Was firing him (or “reassigning him from his command”) an appropriate consequence given the relative severity of the infraction? Given the first point above about objectivity, probably not. A formal reprimand, maybe, but not removing him.

I’m with others here: The order to fire Lt. Col. Lohmeier probably came from higher up the chain and was justified in a way that made it sound tenable and reasonable enough to Lt. Gen. Whiting that he wouldn’t question it too much, but ultimately was an entirely partisan decision in defense of the Democrat Party.

    artichoke in reply to Archer. | August 3, 2023 at 7:20 pm

    I think the standard is that an officer must be apolitical even with fact-based public discussions. He’s not in trouble for being wrong or lying, but for being political.

2smartforlibs | August 2, 2023 at 2:47 pm

All this while the CCP is revamping its rocket force.

“CQ Brown is USAF Chief of Staff. Whiting is Space Force, whose CoS is Gen JW Raymond. Brown is not Whiting’s boss.”
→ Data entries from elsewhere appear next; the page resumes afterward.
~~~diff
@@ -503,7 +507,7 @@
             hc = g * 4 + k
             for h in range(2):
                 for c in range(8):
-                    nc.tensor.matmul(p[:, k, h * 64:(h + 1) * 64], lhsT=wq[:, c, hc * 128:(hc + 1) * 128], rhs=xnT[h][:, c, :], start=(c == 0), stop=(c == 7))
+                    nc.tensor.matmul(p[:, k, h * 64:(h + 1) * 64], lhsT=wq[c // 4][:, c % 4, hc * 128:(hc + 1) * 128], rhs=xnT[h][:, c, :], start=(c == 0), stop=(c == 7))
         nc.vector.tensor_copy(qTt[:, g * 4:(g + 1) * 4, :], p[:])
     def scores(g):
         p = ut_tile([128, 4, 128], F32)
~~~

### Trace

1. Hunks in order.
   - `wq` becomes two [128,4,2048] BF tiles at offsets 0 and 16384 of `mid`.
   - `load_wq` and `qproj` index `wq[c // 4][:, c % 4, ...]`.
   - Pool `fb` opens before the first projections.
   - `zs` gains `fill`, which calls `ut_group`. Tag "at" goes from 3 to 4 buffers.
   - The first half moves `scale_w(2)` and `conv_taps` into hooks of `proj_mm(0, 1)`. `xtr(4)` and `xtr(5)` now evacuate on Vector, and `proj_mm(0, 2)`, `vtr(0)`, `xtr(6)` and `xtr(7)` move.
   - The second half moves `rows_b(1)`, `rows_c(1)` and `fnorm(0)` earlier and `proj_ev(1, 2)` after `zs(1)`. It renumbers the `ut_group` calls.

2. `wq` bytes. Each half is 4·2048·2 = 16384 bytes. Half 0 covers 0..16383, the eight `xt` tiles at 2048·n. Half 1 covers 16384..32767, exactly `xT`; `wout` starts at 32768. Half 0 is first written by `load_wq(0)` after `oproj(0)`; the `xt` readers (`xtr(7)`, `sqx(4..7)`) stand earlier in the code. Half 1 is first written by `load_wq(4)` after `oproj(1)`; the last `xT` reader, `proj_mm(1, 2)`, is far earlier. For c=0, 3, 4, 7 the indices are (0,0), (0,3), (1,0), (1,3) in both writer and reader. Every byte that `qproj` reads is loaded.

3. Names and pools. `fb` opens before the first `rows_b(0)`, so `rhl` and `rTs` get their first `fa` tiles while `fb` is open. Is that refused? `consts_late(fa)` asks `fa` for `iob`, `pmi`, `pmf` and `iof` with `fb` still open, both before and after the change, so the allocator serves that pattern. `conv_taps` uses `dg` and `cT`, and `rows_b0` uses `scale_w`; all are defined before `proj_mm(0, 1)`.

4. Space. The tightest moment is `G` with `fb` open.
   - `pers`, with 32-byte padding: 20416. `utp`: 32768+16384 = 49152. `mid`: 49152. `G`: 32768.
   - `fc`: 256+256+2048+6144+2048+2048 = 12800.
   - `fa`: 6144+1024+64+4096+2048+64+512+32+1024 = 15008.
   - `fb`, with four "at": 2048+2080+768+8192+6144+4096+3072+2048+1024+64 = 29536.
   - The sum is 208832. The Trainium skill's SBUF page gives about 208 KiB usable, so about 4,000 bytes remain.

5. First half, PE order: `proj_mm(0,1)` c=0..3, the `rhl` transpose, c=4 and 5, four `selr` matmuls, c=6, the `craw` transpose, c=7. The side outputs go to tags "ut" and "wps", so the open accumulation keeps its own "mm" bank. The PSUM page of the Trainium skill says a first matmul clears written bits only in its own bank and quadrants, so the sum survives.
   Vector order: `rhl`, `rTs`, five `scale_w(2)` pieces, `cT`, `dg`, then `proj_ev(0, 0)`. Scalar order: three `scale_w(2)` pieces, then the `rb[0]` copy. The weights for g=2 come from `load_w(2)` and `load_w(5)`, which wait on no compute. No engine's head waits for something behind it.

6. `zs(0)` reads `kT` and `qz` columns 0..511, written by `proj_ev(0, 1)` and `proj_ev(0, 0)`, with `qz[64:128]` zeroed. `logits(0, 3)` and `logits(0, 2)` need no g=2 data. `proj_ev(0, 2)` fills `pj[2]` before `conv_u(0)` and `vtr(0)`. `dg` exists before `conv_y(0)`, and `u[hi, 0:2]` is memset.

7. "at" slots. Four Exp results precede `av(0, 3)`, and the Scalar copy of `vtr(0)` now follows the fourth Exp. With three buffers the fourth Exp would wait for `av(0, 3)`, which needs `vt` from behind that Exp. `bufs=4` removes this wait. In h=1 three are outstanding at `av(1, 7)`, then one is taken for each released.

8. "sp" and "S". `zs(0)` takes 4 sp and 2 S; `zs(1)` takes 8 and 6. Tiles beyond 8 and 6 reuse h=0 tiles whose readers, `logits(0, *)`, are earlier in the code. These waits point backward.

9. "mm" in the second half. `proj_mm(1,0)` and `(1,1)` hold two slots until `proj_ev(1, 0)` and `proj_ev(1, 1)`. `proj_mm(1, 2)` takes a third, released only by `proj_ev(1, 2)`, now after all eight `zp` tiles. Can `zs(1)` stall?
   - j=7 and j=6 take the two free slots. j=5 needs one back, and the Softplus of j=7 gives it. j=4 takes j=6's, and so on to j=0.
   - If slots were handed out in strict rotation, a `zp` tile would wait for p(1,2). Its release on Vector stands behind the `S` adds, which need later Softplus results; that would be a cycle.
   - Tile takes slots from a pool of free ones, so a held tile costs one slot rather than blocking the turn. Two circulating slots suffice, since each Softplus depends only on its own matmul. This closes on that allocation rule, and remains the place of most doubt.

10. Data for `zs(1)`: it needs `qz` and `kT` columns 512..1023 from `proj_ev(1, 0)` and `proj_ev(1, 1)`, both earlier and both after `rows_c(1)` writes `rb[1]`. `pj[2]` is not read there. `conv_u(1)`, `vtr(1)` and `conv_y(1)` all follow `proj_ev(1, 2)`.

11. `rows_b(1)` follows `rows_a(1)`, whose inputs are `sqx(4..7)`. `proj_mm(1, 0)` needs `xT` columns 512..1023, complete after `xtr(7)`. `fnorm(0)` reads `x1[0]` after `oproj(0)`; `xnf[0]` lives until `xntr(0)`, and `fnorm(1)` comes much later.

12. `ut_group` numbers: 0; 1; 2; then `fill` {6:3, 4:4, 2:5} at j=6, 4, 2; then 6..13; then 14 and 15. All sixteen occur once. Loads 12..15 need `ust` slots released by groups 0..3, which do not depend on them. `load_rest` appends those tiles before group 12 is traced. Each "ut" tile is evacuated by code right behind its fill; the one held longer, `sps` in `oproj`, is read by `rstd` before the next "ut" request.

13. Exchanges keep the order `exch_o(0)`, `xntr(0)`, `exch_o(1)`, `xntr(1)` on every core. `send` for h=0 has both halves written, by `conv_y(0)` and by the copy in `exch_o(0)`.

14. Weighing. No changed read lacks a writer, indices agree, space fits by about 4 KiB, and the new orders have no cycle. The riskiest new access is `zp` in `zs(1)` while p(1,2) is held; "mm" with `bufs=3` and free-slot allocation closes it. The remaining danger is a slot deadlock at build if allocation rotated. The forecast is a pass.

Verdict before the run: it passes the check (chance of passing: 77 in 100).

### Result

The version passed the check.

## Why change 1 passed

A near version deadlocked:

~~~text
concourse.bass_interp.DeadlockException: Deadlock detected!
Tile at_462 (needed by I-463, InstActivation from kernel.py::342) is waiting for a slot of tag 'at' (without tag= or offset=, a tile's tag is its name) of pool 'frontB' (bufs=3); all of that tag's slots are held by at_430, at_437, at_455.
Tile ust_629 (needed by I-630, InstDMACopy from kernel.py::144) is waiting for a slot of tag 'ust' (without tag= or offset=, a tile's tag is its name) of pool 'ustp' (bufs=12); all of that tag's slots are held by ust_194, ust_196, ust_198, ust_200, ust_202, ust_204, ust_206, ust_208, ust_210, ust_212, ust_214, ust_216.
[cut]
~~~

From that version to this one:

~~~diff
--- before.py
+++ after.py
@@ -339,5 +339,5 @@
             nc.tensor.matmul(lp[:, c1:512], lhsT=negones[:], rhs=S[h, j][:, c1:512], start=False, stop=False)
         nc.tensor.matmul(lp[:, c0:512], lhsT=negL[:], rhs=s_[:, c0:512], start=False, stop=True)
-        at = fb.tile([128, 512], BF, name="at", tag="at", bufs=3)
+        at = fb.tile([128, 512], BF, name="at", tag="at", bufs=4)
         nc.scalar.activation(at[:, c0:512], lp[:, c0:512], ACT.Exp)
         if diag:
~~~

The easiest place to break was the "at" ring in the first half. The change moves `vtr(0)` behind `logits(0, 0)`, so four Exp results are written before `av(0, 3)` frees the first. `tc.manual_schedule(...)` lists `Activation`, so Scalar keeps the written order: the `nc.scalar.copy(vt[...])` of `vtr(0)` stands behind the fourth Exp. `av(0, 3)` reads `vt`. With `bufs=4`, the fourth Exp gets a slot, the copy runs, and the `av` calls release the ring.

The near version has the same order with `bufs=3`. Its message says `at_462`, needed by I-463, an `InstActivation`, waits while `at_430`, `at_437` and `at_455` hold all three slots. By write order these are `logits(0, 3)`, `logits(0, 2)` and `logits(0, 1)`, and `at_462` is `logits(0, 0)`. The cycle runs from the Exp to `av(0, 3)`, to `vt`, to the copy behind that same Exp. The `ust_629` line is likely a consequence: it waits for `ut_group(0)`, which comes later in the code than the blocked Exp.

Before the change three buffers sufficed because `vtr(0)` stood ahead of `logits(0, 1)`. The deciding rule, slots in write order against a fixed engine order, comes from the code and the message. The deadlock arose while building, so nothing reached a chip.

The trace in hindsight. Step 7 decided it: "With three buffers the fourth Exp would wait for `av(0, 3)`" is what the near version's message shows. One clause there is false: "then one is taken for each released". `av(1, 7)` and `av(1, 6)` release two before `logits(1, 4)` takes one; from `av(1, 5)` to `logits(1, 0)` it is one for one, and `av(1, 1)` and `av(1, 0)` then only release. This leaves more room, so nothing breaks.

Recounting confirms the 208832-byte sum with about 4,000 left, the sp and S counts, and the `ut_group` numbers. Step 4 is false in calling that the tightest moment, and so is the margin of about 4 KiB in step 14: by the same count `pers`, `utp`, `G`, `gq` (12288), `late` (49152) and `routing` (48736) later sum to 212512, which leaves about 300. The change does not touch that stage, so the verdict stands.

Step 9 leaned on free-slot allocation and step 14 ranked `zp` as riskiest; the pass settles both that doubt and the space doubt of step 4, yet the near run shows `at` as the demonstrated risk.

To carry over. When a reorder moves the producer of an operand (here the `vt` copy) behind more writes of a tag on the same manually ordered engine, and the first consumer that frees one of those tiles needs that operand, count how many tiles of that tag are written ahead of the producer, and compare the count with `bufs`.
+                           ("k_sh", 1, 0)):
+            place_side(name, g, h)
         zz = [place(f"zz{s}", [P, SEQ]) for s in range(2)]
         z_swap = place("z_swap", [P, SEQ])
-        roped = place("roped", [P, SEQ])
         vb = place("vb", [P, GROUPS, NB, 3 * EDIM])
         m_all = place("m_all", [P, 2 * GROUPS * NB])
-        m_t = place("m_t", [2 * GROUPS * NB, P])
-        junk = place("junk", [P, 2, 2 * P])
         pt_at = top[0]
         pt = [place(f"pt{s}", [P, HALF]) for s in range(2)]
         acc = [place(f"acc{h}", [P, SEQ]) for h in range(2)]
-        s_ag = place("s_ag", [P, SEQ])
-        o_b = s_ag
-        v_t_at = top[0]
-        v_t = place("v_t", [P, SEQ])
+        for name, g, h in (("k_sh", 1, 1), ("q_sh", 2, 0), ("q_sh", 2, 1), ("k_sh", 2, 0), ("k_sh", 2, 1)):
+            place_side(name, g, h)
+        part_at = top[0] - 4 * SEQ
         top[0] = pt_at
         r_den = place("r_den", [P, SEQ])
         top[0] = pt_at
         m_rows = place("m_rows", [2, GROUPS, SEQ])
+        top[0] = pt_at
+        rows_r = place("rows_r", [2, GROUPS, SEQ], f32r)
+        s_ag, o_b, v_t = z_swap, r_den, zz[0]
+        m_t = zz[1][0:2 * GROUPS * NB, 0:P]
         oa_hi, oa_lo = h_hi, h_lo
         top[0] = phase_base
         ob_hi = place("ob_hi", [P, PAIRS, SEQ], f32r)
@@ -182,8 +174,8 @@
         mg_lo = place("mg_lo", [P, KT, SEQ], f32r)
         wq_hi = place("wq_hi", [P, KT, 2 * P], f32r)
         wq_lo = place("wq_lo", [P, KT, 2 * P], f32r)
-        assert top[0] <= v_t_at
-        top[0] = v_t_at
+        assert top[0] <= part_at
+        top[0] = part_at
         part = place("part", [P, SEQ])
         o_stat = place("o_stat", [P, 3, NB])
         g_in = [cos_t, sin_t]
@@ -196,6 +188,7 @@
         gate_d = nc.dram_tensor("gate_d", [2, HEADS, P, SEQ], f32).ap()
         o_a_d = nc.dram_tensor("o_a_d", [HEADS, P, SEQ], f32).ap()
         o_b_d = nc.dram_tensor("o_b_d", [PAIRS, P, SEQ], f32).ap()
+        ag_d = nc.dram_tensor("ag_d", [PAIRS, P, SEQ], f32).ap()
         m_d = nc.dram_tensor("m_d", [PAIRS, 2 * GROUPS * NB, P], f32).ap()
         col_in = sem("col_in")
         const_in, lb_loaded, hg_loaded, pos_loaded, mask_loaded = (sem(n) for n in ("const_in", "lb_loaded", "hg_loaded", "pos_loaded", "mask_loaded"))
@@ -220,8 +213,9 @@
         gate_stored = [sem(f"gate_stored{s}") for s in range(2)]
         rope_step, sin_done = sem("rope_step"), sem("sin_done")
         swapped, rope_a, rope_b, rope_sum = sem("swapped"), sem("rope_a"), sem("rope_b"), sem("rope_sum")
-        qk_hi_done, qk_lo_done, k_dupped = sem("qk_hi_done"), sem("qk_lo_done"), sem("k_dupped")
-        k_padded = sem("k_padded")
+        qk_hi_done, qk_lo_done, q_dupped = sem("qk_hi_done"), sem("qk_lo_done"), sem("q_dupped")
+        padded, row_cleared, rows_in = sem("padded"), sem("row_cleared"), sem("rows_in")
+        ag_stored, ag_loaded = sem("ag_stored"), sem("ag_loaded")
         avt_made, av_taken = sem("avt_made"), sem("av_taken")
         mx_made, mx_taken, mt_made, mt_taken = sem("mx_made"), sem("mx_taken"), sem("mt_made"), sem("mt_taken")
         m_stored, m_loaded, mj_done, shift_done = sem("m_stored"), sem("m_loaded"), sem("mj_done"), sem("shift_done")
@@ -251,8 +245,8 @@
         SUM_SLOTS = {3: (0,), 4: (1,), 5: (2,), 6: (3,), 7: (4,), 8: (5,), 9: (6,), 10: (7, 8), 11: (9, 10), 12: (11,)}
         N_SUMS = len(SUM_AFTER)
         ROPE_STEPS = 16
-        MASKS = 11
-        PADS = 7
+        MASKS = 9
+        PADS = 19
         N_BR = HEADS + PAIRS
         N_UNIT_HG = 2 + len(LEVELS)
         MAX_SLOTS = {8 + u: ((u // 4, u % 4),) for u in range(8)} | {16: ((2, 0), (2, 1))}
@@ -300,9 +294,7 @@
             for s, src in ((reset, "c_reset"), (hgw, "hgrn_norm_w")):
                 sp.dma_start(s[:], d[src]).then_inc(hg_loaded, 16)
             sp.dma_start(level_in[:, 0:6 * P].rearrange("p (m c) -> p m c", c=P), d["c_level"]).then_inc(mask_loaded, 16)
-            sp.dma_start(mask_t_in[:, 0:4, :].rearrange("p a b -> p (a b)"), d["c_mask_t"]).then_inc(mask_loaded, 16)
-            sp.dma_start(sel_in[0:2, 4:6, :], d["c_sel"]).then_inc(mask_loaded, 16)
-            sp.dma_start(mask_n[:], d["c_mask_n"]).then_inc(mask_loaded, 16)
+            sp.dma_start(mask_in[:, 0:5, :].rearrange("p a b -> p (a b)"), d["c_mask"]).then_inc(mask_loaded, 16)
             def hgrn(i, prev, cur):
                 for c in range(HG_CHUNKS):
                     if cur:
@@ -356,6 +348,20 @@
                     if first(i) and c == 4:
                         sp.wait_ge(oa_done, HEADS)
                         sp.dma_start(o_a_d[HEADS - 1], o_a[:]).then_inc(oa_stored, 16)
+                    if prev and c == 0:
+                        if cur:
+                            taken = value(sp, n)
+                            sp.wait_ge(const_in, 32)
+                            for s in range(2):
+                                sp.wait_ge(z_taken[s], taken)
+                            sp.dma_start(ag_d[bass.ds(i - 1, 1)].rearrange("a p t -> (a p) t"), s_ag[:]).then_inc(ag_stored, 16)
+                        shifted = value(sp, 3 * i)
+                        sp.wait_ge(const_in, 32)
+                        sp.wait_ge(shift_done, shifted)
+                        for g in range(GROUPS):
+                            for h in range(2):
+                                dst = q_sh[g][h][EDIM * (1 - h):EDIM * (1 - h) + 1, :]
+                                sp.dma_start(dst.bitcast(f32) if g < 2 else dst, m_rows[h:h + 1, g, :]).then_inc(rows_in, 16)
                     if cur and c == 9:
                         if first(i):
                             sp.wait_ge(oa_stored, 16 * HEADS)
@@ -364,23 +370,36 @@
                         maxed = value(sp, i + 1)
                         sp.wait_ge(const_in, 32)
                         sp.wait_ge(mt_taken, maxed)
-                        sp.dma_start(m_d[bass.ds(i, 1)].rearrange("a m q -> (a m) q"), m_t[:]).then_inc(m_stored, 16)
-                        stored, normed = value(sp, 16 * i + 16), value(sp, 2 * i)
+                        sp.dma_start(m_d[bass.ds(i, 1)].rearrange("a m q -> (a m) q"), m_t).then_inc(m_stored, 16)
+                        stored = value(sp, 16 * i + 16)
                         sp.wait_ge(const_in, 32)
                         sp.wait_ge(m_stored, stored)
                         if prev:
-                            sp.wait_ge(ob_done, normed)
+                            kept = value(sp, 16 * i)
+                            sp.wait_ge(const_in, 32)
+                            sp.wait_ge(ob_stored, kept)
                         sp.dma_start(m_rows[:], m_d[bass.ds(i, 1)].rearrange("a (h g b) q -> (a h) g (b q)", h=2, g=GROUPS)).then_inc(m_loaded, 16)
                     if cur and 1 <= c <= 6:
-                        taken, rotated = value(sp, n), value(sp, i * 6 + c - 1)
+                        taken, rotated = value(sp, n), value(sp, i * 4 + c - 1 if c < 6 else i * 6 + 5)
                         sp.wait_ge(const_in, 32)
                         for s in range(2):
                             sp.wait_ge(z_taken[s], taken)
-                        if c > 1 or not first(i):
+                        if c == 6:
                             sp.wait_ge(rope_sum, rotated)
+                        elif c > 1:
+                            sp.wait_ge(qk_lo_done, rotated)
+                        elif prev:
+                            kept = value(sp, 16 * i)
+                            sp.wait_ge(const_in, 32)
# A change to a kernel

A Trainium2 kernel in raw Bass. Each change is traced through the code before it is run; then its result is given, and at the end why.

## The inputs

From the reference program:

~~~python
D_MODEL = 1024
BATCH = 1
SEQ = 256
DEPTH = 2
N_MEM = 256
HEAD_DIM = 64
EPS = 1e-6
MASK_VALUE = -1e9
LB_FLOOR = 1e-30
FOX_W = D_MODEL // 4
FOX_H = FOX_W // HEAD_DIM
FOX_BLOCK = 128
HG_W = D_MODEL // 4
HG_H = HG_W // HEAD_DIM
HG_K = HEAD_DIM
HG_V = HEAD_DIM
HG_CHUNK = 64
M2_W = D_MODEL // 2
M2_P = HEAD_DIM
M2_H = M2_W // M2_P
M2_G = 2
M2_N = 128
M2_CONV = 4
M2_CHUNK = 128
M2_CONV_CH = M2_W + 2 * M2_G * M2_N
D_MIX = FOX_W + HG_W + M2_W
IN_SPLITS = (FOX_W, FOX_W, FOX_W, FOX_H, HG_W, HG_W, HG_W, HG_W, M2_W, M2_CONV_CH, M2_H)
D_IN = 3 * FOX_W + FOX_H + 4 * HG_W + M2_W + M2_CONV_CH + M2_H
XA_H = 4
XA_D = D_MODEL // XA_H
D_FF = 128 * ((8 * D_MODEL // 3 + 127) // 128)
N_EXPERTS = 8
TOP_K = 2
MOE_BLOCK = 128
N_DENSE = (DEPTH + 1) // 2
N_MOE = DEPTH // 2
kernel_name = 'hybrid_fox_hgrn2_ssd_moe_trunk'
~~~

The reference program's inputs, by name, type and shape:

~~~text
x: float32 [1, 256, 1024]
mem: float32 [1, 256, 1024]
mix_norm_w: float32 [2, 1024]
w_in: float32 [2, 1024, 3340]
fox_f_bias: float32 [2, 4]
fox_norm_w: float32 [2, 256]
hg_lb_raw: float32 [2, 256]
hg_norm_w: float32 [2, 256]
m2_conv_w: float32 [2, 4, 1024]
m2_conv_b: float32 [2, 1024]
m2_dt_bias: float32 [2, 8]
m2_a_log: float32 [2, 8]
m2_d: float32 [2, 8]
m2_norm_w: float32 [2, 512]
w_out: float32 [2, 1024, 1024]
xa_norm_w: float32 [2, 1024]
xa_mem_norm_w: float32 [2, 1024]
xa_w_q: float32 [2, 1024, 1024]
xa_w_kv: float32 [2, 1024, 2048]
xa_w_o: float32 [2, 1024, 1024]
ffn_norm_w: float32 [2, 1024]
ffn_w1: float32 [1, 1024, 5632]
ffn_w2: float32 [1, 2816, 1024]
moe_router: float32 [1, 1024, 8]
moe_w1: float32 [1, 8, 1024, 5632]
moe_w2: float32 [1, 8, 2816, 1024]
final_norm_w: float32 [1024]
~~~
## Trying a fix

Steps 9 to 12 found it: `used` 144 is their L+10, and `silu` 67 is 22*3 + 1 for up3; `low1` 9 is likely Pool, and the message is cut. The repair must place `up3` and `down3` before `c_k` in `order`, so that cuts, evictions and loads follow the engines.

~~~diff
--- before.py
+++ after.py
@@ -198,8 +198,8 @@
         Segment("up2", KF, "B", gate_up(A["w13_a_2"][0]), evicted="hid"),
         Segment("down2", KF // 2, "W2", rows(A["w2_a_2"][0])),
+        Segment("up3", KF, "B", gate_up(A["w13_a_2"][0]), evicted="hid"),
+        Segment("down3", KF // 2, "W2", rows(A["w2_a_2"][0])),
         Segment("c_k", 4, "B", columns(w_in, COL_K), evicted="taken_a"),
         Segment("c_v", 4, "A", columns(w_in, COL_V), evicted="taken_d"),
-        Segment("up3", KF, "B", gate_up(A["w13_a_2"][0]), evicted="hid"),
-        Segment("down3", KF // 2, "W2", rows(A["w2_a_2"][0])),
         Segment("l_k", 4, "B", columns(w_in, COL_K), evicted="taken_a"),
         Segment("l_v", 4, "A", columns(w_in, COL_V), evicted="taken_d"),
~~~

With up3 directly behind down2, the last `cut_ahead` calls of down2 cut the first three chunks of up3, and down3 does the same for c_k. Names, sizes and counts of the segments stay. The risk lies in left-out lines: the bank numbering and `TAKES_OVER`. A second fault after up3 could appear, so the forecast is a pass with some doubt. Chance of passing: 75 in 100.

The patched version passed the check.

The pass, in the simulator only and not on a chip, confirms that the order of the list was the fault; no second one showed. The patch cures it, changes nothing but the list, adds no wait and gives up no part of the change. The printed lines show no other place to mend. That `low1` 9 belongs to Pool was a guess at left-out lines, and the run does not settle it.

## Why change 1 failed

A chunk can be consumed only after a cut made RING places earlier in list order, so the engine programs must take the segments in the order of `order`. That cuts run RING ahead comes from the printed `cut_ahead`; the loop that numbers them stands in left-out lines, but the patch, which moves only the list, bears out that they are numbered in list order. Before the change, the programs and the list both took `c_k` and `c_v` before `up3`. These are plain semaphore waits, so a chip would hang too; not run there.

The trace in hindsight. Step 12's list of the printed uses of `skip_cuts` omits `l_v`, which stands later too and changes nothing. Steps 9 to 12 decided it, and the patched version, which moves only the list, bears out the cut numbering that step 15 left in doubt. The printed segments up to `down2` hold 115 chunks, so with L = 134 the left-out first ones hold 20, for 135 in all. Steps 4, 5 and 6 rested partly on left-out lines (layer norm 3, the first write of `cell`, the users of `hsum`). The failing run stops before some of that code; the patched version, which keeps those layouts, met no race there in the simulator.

OK, but Brown is nominated for Chairman of the Joint Chiefs of Staff. If confirmed, he will be Whiting’s boss’s boss, correct?

    joejoejoe in reply to Tom Orrow. | August 3, 2023 at 8:22 am

    the jcos’ are advisory to pres. not in combatant chain of command. more or less

      CaptTee in reply to joejoejoe. | August 3, 2023 at 9:58 pm

      There are often two chains of command. One you take operational orders from and one that makes your promotion recommendations. You don’t mess with either.

From the article on Matthew Lohmeier a Coup month ago bought and read his book, very frightening our military has gone over the the Cultural Marxists side

Steven Brizel | August 3, 2023 at 8:26 am

With all Biden nominees , talk during their confirmation hearings is cheap.

A couple of takeaways:

LTC Lohmeir’s mistake was publically mentioning a specific political party which qualifies the statement as partisan and connecting it to his position as a military member. If he had spoken more generically, the Powers That Be wouldn’t have found it so easy to can him. This order came from farther up the chain of command.

LTG Whiting is walking a fine line between historic military theory espousing merit promotion and contemporary theory that sometimes favors political rewards. I don’t envy him for being in this position. Those wanting him to be fired or passed over don’t think about who would replace him and what their actions might be. If he stays where he is in the chain of command, he might be able to hold his finger in the dike to help hold back the DEI tide. If he’s gone, that hole is no longer plugged. I hope he isn’t retired (verb, not adjective) in the next year or two.

The problem with determining that LtCol Lohmeir’s comments constituted “prohibited partisan political activity” is that such a determination would be charging that either the Democrat Party or Republican Party is behind everything he is complaining about otherwise he wouldn’t be engaging in “prohibited partisan political activity”.

Would they want to admit that? Probably only to try and silence him, but that would backfire.